— Try it —
Every line with the word "activation" in it should be extracted from the data that follows.
%%
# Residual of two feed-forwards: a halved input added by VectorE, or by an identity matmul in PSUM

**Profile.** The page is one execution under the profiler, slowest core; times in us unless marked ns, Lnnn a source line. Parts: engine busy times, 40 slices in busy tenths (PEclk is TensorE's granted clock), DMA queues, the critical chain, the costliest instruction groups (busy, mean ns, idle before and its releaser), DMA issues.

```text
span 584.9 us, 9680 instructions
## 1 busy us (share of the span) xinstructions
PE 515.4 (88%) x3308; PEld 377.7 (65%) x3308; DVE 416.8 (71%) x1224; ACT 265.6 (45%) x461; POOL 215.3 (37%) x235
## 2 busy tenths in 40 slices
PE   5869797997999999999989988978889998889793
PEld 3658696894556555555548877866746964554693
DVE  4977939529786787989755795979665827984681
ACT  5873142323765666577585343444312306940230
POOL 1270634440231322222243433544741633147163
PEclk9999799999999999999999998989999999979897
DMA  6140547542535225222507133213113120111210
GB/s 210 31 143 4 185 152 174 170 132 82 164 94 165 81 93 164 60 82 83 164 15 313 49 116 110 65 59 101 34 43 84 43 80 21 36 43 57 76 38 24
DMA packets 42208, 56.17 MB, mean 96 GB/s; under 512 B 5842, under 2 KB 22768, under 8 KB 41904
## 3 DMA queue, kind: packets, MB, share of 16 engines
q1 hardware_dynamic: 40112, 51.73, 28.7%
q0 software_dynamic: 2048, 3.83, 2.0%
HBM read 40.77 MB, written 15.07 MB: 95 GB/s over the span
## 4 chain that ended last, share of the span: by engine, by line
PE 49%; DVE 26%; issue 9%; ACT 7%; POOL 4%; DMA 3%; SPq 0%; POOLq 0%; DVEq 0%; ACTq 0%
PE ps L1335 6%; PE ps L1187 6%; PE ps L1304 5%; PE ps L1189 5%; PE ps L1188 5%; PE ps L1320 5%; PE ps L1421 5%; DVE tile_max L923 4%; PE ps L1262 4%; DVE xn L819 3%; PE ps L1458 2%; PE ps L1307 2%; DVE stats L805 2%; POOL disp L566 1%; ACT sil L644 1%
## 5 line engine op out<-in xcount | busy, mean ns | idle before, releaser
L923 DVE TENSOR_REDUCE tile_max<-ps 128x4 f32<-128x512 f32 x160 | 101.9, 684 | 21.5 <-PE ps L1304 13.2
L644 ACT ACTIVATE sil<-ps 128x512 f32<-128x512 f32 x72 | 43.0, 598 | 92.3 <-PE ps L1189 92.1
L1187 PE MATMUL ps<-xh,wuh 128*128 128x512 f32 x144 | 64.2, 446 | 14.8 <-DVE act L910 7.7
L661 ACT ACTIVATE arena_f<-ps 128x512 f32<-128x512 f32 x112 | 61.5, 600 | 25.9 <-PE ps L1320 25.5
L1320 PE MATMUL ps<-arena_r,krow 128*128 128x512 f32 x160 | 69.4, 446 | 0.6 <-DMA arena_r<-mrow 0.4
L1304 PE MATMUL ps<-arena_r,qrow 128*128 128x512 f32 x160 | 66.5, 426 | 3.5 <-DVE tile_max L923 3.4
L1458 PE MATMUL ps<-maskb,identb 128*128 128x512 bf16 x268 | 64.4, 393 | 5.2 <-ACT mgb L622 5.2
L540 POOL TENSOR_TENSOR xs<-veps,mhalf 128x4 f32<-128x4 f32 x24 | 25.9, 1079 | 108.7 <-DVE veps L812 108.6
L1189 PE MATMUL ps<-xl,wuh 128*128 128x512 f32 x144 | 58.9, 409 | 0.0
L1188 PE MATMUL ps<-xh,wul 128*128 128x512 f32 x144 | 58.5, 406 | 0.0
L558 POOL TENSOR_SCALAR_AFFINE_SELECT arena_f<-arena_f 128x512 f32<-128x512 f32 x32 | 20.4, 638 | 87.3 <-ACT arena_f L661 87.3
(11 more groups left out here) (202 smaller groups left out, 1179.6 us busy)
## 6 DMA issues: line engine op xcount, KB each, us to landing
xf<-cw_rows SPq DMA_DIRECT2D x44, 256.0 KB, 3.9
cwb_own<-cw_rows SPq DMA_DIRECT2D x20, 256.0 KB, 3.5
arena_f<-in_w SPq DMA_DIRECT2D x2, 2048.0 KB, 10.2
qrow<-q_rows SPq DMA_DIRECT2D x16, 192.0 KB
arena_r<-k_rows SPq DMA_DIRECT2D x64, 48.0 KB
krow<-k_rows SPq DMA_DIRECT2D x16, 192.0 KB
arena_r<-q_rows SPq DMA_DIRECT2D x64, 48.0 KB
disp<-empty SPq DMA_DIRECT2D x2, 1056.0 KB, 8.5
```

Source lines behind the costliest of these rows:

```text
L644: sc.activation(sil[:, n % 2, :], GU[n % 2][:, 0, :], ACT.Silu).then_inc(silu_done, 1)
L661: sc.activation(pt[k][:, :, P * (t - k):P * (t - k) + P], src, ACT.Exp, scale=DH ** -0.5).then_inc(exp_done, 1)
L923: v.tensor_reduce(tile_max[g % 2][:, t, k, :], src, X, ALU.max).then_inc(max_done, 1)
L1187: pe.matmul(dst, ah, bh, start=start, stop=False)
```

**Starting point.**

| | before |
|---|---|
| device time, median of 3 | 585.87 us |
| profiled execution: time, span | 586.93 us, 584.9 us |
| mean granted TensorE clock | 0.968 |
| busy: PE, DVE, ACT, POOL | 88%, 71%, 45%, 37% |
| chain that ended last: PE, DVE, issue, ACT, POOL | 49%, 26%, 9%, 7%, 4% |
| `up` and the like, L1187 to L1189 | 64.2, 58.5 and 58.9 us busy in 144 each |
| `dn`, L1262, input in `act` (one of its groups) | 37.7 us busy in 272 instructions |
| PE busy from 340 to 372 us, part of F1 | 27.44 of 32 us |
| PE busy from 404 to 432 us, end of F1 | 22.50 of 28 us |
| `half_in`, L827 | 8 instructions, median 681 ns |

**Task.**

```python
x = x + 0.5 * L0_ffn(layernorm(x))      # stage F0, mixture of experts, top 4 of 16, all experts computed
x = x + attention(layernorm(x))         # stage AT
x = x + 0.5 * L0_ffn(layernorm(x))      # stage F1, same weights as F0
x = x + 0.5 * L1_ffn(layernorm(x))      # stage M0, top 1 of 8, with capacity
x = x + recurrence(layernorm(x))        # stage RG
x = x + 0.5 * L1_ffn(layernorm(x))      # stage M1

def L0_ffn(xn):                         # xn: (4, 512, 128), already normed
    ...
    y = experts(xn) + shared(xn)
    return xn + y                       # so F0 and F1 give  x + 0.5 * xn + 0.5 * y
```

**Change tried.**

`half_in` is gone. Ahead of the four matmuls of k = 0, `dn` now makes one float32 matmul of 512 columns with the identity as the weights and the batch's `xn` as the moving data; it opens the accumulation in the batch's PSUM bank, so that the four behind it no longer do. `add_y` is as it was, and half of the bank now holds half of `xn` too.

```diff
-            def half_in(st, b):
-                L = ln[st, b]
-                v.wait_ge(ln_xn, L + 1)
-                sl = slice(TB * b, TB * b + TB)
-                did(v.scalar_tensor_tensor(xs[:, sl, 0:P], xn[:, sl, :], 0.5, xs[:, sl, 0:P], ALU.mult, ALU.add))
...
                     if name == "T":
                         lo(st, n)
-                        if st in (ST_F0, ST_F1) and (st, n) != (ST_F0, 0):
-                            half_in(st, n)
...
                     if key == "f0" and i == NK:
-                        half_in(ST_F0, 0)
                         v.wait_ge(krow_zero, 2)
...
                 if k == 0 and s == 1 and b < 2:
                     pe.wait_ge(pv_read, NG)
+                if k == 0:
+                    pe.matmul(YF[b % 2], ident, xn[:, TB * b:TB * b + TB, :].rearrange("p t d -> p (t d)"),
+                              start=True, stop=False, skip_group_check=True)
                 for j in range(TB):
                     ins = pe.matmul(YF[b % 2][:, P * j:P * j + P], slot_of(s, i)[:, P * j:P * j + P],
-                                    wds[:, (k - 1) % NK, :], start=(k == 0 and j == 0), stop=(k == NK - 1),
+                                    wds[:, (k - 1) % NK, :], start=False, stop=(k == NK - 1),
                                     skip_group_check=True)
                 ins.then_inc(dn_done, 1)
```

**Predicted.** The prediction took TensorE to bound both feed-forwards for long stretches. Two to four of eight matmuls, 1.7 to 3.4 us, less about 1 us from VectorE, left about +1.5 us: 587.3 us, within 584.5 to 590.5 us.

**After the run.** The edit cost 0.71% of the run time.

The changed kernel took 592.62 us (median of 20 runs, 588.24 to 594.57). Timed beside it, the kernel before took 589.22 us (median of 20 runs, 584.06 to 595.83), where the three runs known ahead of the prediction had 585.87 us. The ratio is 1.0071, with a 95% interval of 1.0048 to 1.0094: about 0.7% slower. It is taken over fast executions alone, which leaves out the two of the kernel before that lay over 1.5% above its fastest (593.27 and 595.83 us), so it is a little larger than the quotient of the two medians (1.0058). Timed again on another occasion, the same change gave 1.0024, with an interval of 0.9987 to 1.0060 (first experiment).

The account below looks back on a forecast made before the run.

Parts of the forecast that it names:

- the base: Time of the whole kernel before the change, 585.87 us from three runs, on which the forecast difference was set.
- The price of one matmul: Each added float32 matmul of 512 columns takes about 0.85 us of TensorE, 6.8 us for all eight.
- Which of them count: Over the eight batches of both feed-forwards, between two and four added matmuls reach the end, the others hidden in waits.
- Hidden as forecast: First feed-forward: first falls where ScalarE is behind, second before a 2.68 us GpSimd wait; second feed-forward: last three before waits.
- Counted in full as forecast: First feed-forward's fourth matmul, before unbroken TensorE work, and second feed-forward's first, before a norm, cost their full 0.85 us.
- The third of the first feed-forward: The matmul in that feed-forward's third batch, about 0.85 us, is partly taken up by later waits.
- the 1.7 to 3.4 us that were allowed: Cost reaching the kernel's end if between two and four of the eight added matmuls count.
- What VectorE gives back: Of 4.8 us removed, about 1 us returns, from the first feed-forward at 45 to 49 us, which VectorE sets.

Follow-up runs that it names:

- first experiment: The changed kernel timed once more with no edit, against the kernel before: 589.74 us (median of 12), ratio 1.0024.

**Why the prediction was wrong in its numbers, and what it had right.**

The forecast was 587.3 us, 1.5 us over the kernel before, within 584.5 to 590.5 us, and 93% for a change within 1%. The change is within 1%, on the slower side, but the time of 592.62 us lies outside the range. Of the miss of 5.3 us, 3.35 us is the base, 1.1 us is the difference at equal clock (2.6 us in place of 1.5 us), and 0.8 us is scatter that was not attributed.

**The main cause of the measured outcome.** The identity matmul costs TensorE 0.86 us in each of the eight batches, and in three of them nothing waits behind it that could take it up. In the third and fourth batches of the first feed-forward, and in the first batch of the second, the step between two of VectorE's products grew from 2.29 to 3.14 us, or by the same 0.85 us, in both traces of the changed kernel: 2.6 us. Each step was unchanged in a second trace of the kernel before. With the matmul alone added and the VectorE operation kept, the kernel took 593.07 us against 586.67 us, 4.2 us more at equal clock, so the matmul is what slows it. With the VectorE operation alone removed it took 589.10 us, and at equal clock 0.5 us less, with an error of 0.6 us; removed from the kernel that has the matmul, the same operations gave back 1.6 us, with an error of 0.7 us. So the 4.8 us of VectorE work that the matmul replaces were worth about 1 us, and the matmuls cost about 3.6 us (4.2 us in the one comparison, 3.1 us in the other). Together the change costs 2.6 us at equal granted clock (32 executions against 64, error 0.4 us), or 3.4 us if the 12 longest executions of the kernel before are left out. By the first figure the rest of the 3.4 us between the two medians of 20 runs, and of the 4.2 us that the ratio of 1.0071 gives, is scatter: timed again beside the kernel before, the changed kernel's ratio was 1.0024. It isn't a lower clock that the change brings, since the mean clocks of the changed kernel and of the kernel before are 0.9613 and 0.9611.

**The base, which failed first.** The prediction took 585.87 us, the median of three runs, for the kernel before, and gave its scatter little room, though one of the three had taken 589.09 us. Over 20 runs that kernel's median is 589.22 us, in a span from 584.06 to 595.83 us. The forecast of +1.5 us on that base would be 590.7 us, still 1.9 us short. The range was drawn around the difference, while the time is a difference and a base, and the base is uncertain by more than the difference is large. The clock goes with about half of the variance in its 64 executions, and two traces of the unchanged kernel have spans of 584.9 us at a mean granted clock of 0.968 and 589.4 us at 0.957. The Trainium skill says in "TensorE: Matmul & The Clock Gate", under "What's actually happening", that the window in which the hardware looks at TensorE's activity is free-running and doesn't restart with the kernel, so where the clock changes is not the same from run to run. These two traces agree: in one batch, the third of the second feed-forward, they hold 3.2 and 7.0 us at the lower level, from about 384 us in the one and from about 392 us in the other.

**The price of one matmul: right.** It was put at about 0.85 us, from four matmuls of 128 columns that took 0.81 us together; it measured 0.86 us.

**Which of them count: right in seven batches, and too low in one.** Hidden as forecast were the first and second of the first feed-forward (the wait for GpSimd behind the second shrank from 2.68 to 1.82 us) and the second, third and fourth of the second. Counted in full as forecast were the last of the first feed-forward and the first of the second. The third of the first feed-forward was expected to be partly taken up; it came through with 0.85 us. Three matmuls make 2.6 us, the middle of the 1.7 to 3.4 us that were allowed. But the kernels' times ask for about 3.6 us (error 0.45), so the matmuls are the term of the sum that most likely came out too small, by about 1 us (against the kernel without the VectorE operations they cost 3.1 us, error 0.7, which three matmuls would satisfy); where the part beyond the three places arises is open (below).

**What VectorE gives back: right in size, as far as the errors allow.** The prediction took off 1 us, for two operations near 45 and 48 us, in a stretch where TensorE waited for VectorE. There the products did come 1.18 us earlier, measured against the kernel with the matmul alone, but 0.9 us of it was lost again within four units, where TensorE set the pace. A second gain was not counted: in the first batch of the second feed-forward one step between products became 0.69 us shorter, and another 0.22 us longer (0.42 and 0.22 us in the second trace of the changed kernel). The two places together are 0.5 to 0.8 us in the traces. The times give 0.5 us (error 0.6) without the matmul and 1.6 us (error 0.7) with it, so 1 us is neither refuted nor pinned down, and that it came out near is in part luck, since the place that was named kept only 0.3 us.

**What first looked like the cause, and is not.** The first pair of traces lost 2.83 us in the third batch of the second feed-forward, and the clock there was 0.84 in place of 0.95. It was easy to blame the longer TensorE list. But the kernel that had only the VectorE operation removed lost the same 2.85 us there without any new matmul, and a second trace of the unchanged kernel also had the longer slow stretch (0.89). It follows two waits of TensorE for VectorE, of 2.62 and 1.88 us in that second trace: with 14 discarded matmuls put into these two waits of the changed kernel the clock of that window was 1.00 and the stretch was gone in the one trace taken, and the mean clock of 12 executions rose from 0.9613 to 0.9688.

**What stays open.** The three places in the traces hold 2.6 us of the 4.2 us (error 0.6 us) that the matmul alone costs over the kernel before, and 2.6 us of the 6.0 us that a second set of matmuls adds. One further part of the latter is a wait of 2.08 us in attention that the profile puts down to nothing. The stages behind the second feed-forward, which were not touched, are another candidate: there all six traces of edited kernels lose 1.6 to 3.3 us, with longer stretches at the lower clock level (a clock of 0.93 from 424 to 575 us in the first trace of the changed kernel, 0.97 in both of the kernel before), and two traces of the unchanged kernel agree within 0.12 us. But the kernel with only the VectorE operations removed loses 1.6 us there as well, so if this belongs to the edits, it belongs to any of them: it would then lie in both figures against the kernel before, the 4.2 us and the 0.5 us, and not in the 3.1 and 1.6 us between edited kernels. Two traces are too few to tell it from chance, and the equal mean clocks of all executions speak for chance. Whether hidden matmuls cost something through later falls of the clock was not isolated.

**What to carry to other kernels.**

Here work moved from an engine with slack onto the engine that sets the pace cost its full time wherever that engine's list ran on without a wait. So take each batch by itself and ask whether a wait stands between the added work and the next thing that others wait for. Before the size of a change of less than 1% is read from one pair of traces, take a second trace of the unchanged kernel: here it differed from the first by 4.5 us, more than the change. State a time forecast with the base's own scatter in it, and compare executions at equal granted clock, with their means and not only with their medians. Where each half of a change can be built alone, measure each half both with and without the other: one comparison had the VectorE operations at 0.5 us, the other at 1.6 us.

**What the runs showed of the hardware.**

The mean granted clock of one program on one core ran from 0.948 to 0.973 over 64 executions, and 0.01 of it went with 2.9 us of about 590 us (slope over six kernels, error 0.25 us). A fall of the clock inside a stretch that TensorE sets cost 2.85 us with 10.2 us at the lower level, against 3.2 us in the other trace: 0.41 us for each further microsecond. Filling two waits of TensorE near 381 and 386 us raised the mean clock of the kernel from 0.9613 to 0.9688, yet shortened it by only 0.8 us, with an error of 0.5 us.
%%
— Task response —
L644: sc.activation(sil[:, n % 2, :], GU[n % 2][:, 0, :], ACT.Silu).then_inc(silu_done, 1)
L661: sc.activation(pt[k][:, :, P * (t - k):P * (t - k) + P], src, ACT.Exp, scale=DH ** -0.5).then_inc(exp_done, 1)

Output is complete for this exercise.